Como é a cefaleia em salvas
- Cada crise de cefaleia em salvas dura entre 30 minutos e 2 horas, diferentemente da enxaqueca que dura entre 4 horas e 3 dias. Podemos afirmar que uma crise de cefaleia em salvas corresponde a 3 dias de crise fortíssima de enxaqueca concentrados em 30 ou 45 minutos.
- Podem ocorrer 3, 4 e até 5 dessas crises de cefaleia em salvas em um único dia.
- A crise de cefaleia em salvas vem com hora marcada. O paciente, quase sempre, sabe especificar precisamente o(s) horário(s) do dia em que sua(s) crise(s) acontece(m). É comum uma delas ocorrer de madrugada, uma a duas horas após o paciente adormecer.
- Depois da crise de cefaleia em salvas, a dor de cabeça pode passar completamente, ou a cabeça pode permanecer dolorida, até a próxima crise.
- As crises de cefaleia em salvas permanecem diárias por um período que varia entre semanas e meses. Em seguida costumam simplesmente ir embora, como se nada tivesse acontecido. Esse período durante o qual as crises ocorrem é conhecido como episódio de salvas, ou período de salvas.
- Cada período de salvas costuma ocorrer na(s) mesma(s) época(s) do ano para o mesmo paciente. Por exemplo, o paciente já sabe que todo mês de janeiro e fevereiro acontece o período de salvas, todos os anos. Em alguns pacientes, os períodos de salvas vêm a cada 2 ou 3 anos. Em outros, mais de uma vez ao ano, quase sempre em épocas pré-determinadas.
- Durante o período de salvas, e apenas durante esse período, o paciente não consegue beber nenhum álcool. Um gole sequer de bebida alcoólica, não importando quão baixo é o teor de álcool, é suficiente para desencadear imediatamente uma crise extra de cefaleia em salvas. Fora do “episódio de salvas”, este mesmo paciente ingere bebidas alcoólicas normalmente.
- Uma minoria dos portadores de cefaleia em salvas não possui períodos de salvas bem definidos, podendo ter crises de cefaleia em salvas a qualquer época, a qualquer momento.
Outras características da cefaleia em salvas:
Antigamente conhecida como cefaleia de Horton, cefaleia histamínica, cefaleia agrupada ou cefaleia em cachos, a cefaleia em salvas é uma doença rara. A dor da cefaleia em salvas é considerada pela medicina como sendo a mais forte dor que existe – muito mais até que a cólica dos rins, muito mais que a dor do parto. É possível que existam no máximo alguns milhares de sofredores dessa doença no Brasil, em contraste às dezenas de milhões de sofredores de enxaqueca. A imensa maioria dos sofredores de cefaleia em salvas está neste momento sem diagnóstico e sem tratamento adequados.

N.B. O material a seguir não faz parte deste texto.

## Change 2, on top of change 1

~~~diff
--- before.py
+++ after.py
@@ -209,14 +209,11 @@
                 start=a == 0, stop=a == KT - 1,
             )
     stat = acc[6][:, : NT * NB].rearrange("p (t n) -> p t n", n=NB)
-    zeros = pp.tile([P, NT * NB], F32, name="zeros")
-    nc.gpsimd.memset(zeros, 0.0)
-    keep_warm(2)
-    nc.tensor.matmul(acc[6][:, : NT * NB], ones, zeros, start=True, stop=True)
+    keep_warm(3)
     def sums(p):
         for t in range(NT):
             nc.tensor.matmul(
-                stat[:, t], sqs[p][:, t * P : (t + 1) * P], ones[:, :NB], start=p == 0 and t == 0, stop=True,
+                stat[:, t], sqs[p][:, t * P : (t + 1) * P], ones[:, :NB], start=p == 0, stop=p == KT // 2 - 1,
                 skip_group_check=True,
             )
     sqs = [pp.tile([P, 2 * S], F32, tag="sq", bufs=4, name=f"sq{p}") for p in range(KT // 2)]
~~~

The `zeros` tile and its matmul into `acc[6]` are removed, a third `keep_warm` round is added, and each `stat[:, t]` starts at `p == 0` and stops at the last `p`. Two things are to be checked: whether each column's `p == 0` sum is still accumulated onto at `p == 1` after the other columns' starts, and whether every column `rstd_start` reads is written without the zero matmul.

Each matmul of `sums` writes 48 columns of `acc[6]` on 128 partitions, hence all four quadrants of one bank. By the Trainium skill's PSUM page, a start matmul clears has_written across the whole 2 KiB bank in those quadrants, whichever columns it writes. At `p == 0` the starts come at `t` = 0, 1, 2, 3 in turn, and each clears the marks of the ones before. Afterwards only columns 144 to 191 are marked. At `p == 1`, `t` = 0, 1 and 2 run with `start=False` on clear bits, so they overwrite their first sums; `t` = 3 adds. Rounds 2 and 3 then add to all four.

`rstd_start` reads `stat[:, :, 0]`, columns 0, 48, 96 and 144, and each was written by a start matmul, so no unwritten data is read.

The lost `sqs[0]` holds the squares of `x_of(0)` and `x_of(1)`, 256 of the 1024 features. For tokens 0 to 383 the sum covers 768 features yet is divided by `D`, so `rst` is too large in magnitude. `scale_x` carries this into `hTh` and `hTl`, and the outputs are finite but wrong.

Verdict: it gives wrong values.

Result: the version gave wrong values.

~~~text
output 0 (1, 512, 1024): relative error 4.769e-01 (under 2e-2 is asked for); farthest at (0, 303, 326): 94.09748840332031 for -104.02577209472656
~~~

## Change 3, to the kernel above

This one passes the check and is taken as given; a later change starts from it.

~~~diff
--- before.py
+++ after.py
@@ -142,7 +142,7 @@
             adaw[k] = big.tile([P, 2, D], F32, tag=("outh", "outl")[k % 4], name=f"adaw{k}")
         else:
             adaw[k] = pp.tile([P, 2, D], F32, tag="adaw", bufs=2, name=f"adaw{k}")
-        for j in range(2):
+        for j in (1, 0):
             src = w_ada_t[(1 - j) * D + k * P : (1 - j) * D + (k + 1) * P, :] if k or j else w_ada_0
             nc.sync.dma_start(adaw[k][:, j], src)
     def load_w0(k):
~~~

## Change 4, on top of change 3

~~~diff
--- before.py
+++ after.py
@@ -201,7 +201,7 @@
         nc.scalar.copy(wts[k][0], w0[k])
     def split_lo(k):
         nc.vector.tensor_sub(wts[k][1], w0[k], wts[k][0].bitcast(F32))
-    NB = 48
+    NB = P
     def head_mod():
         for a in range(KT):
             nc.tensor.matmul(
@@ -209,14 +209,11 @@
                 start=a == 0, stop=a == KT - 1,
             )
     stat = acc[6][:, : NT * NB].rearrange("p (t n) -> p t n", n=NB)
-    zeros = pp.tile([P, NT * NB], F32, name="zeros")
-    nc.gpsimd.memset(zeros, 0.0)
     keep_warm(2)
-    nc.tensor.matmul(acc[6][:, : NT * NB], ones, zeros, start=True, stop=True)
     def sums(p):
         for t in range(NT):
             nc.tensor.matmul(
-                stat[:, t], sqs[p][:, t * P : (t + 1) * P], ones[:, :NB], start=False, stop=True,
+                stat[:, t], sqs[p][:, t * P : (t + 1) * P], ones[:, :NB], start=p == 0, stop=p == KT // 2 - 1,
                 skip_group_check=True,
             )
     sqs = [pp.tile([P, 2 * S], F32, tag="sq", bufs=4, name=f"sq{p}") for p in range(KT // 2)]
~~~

Diferenças entre Cefaleia em salvas e Enxaqueca
- Ocorre muito mais em homens, e enxaqueca mais em mulheres
- Costuma iniciar a partir dos 30 anos, e enxaqueca na adolescência
- Dor sempre de um lado da cabeça, enquanto enxaqueca pode doer dos 2
- Curta duração, 30 minutos a 2 horas, comparado à enxaqueca, 4 a 72 horas
- Comum a ocorrência de várias crises num só dia
- Vários dias ou semanas de crises, entre meses e anos sem dor
- Costuma ocorrer na mesma época do ano
- As crises costumam ocorrer por volta do mesmo horário
- Dor muito mais forte, por incrível que pareça
- Comum ocorrer vermelhidão no olho e coriza junto com a dor
A cefaleia em salvas ocorre muito mais em homens que mulheres. Ao contrário da enxaqueca, que ocorre mais em mulheres que homens.
A idade de início da cefaleia em salvas costuma ser após os 30 anos. Já no caso da enxaqueca, o início costuma ocorrer na adolescência).
A dor da cefaleia em salvas é só de um dos lados da cabeça, nunca dos dois lados ao mesmo tempo. A dor pode mudar de lado numa próxima crise, mas ela jamais ocorre simultaneamente dos dois lados.
A localização mais comum da dor de cabeça da cefaleia em salvas corresponde à área de uma mão espalmada sobre um dos olhos.
Dor violenta
A duração da crise de cefaléia em salvas é curta quando comparada à enxaqueca. Cada crise costuma durar entre meia hora e duas horas. O problema é a intensidade da dor – verdadeiramente esmagadora! Durante a crise, é muito comum o olho do mesmo lado da dor ficar bem vermelho e lacrimejante. Também é comum a narina do mesmo lado da dor ficar escorrendo sem parar. O indivíduo em crise costuma se retirar para um recinto isolado e não consegue parar quieto.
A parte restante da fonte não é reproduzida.